COMMUNICATIONS Secretary Herminio B. Coloma Jr. said President Aquino’s trip to Rome is expected to yield an expanded air- services agreement (ASA) with Italy.
The President will discuss strengthening bilateral relations between the Philippines and Italy, Coloma said in Filipino.
Mr. Aquino flew with a Philippine delegation on Sunday on a three-leg mission first to France and later on Italy. It would be in the latter country where President Aquino is expected to meet Pope Francis on a visit to the Vatican.
In his departure speech at the Terminal 2 of the Ninoy Aquino International Airport, Aquino said he will have separate meetings with French leader FranÇois Hollande and Pope Francis, whom he hosted in Manila recently.
During the first leg, Coloma confirmed that Mr. Aquino will preside over the Climate Vulnerable Forum at the Paris climate talks among leaders of 195 nations in the 21st meeting of what is called the Conference of Parties (COP21).
“As chairperson of the Climate Vulnerable Forum, the President’s main focus is to build common ground for concerted action among similarly situated countries in strengthening disaster resiliency and enhancing capability in implementing climate-change adaptation and mitigation measures,” Coloma told the BusinessMirror.

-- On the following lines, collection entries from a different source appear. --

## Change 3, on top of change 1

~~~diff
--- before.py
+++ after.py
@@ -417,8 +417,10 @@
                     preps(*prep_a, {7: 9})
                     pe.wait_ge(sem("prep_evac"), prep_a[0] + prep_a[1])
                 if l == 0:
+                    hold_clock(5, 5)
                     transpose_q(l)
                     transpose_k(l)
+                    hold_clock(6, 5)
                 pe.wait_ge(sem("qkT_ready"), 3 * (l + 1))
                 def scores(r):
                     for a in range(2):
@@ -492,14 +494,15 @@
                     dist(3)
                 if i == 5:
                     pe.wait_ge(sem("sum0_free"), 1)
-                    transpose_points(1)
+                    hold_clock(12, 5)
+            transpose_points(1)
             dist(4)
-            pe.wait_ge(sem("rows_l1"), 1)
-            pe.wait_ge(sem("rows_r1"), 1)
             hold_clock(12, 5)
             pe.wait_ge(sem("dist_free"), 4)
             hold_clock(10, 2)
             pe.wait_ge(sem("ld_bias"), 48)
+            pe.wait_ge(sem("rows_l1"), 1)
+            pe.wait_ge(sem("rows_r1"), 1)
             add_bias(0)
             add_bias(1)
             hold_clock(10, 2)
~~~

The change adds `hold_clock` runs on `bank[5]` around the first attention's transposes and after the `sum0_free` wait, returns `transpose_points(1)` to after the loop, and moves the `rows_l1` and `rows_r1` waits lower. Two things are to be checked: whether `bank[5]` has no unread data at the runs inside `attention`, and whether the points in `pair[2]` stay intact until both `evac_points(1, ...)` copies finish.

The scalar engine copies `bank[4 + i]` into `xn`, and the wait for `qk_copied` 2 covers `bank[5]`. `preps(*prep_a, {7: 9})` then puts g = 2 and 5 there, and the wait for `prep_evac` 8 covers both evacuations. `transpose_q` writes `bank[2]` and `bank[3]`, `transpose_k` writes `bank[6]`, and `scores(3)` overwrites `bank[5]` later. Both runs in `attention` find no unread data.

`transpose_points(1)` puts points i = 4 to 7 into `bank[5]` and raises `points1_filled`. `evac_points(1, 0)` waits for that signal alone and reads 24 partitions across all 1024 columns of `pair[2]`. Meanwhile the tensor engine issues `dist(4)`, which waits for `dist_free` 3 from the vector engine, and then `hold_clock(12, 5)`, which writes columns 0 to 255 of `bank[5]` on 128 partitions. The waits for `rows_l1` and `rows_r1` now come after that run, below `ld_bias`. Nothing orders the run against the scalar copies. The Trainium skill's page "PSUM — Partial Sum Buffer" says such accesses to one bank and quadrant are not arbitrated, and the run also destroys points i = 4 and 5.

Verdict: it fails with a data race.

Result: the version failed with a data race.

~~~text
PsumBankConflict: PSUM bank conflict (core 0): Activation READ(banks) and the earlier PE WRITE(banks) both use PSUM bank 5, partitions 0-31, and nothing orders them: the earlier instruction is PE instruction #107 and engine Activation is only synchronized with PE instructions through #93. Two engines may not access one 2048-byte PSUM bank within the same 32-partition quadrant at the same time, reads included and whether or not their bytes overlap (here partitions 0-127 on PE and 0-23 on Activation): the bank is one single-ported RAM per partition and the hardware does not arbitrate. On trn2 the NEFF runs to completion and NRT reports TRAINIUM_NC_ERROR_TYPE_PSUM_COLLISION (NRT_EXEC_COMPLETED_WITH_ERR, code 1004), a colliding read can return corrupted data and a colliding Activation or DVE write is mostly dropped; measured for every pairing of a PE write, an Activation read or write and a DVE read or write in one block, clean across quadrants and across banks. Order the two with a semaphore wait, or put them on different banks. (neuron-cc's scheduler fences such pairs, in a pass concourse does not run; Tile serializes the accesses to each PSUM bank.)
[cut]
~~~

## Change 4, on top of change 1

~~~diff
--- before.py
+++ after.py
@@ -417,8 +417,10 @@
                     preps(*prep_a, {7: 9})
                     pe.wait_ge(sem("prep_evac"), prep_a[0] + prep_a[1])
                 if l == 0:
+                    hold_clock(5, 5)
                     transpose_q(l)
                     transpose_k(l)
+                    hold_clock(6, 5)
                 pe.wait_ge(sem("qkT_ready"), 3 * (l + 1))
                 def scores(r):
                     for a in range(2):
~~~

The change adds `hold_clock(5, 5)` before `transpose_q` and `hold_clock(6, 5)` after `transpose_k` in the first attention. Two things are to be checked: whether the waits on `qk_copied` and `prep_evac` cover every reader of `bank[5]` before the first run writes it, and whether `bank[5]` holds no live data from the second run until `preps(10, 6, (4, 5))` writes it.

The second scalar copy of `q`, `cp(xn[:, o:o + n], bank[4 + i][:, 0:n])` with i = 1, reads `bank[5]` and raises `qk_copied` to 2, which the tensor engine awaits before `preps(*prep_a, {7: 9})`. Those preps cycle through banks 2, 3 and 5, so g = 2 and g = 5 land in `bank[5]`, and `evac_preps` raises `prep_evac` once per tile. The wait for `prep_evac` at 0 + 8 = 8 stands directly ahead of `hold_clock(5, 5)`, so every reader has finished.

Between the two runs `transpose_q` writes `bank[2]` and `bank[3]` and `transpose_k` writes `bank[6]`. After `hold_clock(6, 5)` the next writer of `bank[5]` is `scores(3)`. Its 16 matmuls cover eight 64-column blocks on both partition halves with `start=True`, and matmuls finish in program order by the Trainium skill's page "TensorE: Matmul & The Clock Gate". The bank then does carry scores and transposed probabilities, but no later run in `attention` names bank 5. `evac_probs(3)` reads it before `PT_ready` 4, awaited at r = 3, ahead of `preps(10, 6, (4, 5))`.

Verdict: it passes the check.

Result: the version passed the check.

Speaking in Filipino, Mr. Aquino said he intends to share the Philippine experience in coping with disasters that hit the country, as well as its “travails and recovery from severe calamities.”
At the COP21 Forum, Mr. Aquino added that he intends to speak for other countries most affected by “increasingly frequent and more damaging disasters associated with climate change.”
He also cited earlier efforts in Copenhagen to convince countries to adopt measures to reduce greenhouse-gas emission levels, even as he admitted that the conference failed to forge a firm consensus, and instead passed on the task to the Paris conference on UN Framework Convention on Climate Change.
Mr. Aquino voiced satisfaction with Hollande’s support for the Philippines’s initiatives, when the French leader visited Manila in February and joined him in the Manila call to Action on Climate Change.
According to Coloma, the President is set to reaffirm Philippine commitments to enforce a 70-percent reduction in carbon emissions by year 2030.
In Italy Coloma said President Aquino would also discuss the Mindanao peace process and agriculture.
On the ASA point, Coloma said President Aquino is expected to expand the deal to open direct commercial flights between Manila and Rome.
The latter agendum comes more than two years after the Philippines and Italy held air-services consultations in Rome in September 2013, according to the Philippine Embassy in Italy.
According to the embassy, “Both sides discussed and initialed the Philippines-Italy ASA and signed a shared memorandum of understanding.”
The ASA allows Philippine air carriers to fly directly to Italy (Rome, Milan, Bergamo and another point) and Italian air carriers to fly directly to the Philippines (Manila, Cebu, Clark and another point), the embassy said.
According to the Philippine Embassy in Italy, the last bilateral agreement on air-services was concluded and signed in 1969, and Philippine Airlines last flew to Italy in 1994.
“The ASA is expected benefit some 170,000 Filipinos and their families who work and reside in Italy, among other overseas Filipino workers based in Europe, by affording them the option to take direct flights back home, help boost tourism and encourage increased business travel between the Philippines and Italy.”
According to Coloma, Mr. Aquino will meet with President Sergio Mattarella at the Italian leader’s private residence, and later hold a dialogue with select members of the Filipino community.